= RECORDS SHOWN =
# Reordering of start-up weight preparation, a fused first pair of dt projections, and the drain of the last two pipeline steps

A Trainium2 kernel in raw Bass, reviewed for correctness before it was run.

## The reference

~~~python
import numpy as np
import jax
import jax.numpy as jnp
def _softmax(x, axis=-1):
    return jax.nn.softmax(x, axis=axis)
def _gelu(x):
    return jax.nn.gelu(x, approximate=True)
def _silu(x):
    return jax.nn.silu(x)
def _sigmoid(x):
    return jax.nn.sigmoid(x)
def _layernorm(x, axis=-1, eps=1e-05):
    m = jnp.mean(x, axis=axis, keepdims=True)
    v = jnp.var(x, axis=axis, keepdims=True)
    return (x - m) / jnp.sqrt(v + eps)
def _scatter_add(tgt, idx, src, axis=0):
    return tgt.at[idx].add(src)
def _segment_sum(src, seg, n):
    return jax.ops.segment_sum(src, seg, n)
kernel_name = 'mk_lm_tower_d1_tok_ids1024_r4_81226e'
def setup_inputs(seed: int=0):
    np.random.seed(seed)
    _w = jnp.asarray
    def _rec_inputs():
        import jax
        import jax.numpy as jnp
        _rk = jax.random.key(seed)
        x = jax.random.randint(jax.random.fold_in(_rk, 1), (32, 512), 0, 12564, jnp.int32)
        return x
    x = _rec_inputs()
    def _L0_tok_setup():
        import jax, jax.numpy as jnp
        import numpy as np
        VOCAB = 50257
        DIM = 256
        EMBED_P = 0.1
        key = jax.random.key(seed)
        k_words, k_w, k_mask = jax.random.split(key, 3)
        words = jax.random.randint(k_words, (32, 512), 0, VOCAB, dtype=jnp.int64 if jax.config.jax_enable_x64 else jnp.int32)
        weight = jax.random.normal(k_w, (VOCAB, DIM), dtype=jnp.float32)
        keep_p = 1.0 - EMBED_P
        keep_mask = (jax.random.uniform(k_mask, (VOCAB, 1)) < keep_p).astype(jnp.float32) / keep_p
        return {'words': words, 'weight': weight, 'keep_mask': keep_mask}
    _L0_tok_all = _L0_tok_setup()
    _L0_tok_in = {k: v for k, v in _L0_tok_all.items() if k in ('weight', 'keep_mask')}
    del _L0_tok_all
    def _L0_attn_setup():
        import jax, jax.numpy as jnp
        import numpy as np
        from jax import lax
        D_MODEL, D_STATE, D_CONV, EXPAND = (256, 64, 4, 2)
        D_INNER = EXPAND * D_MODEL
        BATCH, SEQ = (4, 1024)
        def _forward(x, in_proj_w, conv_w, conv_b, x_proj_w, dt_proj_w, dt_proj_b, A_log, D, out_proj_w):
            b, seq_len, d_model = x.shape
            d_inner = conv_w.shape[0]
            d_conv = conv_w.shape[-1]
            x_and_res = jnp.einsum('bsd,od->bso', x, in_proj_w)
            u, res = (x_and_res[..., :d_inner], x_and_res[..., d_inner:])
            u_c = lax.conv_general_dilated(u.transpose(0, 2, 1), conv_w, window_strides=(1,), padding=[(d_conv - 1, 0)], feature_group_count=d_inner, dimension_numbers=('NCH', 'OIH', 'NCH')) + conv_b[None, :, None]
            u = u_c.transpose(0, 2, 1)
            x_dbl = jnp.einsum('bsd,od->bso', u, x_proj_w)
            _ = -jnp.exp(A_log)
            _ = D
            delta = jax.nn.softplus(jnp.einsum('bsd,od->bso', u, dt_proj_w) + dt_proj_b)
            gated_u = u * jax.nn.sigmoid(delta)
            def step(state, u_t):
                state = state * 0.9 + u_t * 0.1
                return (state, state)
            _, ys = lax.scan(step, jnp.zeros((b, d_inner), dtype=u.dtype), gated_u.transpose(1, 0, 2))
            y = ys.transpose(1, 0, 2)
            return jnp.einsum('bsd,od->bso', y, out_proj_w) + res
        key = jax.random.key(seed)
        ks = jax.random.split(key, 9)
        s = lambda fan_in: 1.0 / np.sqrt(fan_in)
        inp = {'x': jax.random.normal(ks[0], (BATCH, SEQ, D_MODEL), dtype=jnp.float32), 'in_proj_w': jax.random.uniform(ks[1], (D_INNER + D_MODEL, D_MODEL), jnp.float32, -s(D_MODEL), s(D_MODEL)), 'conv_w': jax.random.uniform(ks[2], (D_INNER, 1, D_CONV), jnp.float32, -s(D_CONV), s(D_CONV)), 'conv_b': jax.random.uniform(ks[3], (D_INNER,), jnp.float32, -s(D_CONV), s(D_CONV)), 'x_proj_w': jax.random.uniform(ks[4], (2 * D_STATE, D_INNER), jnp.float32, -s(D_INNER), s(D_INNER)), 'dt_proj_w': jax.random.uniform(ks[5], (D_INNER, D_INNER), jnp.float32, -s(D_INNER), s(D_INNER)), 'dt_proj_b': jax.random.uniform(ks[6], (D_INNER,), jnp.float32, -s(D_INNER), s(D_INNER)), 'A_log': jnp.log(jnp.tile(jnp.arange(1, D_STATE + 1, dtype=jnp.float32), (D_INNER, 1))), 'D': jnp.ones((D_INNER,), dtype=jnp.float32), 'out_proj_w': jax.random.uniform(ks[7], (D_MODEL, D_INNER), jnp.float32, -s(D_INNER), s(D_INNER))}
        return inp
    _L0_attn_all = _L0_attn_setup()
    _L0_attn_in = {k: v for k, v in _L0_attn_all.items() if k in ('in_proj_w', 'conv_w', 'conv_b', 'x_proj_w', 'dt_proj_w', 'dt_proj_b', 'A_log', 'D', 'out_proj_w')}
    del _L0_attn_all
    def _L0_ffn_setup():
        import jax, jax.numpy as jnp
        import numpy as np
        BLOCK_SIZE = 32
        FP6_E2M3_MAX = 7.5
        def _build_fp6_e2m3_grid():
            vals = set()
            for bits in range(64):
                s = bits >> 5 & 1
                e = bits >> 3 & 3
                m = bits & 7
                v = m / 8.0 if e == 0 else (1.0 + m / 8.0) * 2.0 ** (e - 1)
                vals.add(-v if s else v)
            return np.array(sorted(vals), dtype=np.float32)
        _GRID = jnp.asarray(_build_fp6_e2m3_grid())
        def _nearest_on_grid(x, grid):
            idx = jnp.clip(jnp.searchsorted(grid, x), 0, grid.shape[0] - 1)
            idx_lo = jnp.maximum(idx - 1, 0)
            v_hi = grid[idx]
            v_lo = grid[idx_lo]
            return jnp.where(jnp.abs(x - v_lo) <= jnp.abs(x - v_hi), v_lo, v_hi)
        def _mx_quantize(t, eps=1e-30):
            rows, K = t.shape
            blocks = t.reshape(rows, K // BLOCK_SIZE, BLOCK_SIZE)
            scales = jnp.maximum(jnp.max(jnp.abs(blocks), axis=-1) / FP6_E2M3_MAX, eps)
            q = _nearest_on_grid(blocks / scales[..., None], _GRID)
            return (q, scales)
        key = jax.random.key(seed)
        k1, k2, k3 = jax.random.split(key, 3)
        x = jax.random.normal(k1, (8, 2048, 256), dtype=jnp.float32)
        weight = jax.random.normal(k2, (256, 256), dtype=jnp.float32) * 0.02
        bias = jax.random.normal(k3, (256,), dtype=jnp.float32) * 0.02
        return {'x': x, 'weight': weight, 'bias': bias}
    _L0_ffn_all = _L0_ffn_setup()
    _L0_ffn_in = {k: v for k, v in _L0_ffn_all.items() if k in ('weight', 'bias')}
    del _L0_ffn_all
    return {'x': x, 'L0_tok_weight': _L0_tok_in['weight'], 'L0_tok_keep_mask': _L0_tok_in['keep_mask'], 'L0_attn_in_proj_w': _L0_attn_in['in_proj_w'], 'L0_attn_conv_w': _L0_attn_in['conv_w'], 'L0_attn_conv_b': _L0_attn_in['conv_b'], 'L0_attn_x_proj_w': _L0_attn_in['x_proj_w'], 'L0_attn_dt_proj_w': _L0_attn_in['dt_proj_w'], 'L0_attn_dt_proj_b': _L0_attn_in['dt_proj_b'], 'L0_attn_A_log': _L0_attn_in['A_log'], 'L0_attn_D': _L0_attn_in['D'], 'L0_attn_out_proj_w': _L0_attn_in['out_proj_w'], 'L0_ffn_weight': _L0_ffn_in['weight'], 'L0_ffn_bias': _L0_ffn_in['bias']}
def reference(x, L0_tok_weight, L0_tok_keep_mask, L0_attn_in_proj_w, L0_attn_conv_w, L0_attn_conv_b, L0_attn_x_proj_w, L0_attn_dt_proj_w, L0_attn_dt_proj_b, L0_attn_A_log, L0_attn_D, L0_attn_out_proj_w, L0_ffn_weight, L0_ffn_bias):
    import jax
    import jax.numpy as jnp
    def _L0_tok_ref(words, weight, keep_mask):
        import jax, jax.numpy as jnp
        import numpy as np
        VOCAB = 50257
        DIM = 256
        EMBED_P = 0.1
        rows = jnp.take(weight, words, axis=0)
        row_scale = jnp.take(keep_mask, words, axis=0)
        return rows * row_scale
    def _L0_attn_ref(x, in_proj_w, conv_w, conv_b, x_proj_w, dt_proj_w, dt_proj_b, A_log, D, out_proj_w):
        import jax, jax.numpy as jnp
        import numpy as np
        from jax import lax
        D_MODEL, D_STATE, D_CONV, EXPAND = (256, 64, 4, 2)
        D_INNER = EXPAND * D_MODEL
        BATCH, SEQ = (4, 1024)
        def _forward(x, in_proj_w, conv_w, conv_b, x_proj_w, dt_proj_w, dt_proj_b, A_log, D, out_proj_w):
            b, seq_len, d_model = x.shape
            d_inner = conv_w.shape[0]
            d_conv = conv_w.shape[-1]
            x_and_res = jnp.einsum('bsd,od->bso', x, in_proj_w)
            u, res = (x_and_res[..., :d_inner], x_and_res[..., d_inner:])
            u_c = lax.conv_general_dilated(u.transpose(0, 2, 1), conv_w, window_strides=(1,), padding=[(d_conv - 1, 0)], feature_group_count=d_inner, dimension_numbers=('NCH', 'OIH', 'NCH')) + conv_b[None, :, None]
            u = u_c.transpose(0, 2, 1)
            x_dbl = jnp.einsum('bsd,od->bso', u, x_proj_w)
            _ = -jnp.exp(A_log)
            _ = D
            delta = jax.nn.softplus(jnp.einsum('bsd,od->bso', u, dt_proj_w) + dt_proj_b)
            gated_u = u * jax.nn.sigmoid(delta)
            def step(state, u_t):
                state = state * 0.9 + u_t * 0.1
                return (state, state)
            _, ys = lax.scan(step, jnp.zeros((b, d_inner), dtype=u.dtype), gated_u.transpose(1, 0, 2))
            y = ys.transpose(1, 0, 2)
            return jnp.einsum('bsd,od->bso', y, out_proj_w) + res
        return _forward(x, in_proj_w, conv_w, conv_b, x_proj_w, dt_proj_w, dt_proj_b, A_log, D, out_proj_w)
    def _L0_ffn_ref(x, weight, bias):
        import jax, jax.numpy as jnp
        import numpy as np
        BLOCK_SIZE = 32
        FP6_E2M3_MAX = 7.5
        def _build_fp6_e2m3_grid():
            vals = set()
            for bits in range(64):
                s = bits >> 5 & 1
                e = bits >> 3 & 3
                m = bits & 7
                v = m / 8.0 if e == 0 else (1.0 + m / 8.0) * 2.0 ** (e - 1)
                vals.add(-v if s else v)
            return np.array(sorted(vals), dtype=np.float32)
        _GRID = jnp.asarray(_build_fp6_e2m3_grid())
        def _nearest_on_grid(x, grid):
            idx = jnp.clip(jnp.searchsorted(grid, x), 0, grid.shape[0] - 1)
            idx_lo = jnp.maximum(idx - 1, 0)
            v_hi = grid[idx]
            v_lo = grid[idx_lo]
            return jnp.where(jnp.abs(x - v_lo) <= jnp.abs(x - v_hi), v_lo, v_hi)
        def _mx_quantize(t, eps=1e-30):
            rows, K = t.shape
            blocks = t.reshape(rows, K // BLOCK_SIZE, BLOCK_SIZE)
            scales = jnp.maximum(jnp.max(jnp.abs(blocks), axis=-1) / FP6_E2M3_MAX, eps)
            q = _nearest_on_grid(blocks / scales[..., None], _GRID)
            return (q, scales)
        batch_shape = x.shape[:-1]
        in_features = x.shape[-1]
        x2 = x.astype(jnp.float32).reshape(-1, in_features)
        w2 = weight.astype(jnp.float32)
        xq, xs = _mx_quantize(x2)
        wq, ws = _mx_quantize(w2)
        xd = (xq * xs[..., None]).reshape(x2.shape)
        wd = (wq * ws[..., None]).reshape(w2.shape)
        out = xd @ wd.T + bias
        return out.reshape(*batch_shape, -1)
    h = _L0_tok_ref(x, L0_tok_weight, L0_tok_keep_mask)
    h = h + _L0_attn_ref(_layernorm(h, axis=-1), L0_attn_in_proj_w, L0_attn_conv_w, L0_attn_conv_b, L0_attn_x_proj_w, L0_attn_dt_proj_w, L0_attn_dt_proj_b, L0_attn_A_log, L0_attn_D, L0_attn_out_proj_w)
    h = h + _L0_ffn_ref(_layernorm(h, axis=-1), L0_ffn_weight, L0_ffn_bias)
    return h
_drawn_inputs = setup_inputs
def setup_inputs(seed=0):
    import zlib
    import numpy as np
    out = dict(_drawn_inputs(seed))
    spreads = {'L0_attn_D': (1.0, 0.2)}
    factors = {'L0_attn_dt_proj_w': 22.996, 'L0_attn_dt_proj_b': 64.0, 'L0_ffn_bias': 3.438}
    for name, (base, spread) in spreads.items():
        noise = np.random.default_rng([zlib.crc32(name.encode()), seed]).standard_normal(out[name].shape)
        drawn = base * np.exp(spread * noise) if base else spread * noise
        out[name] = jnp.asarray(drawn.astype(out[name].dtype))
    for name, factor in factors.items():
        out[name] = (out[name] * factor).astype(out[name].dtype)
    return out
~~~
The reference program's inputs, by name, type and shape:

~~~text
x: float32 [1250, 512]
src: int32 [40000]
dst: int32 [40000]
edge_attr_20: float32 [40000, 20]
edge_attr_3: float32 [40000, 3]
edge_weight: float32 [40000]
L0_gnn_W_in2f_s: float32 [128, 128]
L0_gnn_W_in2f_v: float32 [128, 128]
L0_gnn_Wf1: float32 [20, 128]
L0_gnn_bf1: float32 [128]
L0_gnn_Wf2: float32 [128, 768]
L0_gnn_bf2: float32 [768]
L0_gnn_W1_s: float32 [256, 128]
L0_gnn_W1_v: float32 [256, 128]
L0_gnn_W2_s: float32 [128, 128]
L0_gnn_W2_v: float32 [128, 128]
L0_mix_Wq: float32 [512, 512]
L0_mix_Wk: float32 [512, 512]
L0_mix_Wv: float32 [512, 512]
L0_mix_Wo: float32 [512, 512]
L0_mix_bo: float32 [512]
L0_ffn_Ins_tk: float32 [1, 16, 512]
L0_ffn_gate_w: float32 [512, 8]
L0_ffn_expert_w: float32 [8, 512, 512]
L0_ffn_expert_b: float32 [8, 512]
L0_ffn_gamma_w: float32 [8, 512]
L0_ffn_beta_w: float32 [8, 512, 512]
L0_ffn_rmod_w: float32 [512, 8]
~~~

= ABOUT THIS TASK =
Everything above from the line containing "A Trainium2 kernel" down to the line containing "return (x - m) / jnp.sqrt(v + eps)" is to be transcribed exactly, with both of those lines included and nothing else added.

= RESULT =
A Trainium2 kernel in raw Bass, reviewed for correctness before it was run.

## The reference

~~~python
import numpy as np
import jax
import jax.numpy as jnp
def _softmax(x, axis=-1):
    return jax.nn.softmax(x, axis=axis)
def _gelu(x):
    return jax.nn.gelu(x, approximate=True)
def _silu(x):
    return jax.nn.silu(x)
def _sigmoid(x):
    return jax.nn.sigmoid(x)
def _layernorm(x, axis=-1, eps=1e-05):
    m = jnp.mean(x, axis=axis, keepdims=True)
    v = jnp.var(x, axis=axis, keepdims=True)
    return (x - m) / jnp.sqrt(v + eps)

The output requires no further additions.